For your interim report, you should have made substantial progress on your project. For a survey, you should have read many of the papers, identified main themes of the literature, and synthesized these into an outline. For an empirical project, you should have collected data, developed baseline algorithms and metrics, and run preliminary experiments. Your interim report is an extension of your proposal, clarifying existing material where requested, adding technical details of completed work, and outlining planned work. A reader should be able to answer these questions:

  • What problem are you trying to solve or survey? Illustrate the problem with examples and a give a precise technical description. Clearly identify inputs and outputs. Be concise: if you don’t hook your reader in the first paragraph or so, they won’t keep reading.

  • Why is the problem important? If you could solve it, would you answer a scientific or mathematical question about language? Would you be able to build better, faster, or more usable systems than we can build now?

  • Why is the problem hard? How do the obvious solutions fail? For an empirical project, answer this question by implementing and/ or running a baseline algorithm and analyzing the failure cases. For a survey paper, you should find evidence in the literature.

  • For an empirical paper: what is your proposed solution? Give a technical description of your planned work, with enough detail that someone could implement it. Your description should include an evaluation plan. For a survey paper: what are solutions that have been tried? Your description should be convincing enough that your reader believes they’ll learn something interesting if they read all the way to the end of your (as yet unwritten!) final report.

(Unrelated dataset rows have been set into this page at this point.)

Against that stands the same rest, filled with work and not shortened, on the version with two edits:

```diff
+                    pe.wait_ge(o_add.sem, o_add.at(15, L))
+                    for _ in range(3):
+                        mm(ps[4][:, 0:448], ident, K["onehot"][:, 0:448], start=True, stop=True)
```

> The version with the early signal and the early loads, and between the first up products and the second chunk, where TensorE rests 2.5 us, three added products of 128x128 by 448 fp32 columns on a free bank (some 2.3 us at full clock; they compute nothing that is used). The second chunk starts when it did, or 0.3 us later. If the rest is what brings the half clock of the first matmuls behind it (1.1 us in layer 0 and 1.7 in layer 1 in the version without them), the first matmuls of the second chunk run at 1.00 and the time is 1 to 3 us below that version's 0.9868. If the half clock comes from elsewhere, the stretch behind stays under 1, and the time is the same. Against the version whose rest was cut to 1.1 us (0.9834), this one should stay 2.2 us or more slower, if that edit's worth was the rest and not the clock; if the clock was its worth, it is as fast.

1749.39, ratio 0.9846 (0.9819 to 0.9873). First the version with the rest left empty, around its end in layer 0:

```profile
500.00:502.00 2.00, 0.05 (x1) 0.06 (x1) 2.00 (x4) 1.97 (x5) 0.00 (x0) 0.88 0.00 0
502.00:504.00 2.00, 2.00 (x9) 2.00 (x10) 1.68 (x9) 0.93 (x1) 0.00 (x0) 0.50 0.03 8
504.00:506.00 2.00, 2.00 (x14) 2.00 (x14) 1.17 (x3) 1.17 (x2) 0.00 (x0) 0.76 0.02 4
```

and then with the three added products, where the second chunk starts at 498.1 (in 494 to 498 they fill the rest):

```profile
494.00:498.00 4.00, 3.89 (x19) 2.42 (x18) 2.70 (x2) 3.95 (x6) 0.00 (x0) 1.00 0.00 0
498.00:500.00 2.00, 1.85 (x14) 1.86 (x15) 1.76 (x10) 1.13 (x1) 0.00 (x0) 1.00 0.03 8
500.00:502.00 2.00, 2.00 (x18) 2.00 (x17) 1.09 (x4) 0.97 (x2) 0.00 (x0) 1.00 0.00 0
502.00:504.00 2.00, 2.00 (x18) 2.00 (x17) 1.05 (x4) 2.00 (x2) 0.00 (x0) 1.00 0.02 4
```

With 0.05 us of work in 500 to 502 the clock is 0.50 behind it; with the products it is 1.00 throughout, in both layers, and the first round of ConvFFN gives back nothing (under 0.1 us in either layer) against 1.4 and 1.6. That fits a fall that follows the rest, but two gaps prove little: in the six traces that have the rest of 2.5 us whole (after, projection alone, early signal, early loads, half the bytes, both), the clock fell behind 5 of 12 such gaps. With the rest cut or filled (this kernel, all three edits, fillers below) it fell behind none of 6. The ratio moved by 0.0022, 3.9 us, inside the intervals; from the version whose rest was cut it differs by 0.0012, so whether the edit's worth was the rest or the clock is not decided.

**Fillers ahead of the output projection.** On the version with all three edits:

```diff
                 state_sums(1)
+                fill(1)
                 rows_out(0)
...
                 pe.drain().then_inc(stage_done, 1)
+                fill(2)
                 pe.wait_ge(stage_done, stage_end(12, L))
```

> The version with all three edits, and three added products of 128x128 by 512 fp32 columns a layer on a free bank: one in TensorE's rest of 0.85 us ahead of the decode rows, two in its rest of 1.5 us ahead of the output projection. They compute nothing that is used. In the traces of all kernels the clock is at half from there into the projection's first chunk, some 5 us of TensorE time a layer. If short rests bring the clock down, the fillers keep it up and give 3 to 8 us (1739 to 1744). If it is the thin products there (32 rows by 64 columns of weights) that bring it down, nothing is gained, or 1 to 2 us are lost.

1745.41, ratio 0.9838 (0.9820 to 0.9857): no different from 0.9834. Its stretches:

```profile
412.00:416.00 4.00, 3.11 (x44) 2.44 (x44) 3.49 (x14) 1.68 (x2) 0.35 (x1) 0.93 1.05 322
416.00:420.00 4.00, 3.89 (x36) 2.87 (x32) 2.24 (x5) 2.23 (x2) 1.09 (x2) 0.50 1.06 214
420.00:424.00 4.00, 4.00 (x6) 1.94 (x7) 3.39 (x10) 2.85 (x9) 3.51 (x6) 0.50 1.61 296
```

The interim report should look much like a conference or workshop paper, with some of the technical details and experimental results missing. To get a feel for this style, read some papers from the syllabus. None of them are perfect, so read actively: what do you find good or bad about the writing in each paper? Emulate the styles that you find effective, and avoid those that are unclear or pedantic. Here is some more advice:

Final Project Report

Your final project report should extend your interim report, filling in missing technical details, experiments, and analysis. We will make our expectations explicit in our comments on your interim report.

Project Ideas

Many topics related to machine translation are welcome. Some suggestions:

  • Extensions to existing neural machine translation systems
  • Analysis and visualization of machine translation systems
  • Advanced decoding algorithms.
  • Principled methods for incorporating non-parallel data (e.g., dictionaries, grammars, or thesauri) into translation models.
  • Aspects of corpus crawling
    • Document alignment
    • Sentence alignment
    • Corpus cleaning
  • Interactive machine translation that assists human translators.
  • Experiment with different data conditions (social media text, speech, out-of-domain)
  • Post-processing MT output (e.g., applying correct capitalization, removing unnecessary spaces, combining compounds)
  • Pushing further on one of the homeworks, say by incorporating more advanced techniques and more data.
  • Writing your own MT class assignment

Group Work

Groups of any size are permitted. We will require an amount of work that is linear in group size, so you should take into account the overhead of group coordination when forming groups. Each group should turn in a single proposal identifying all members. All group members will receive the same grade, and you are stuck with your group members once your proposal is finalized: we refuse to adjudicate stories about who did or did not contribute.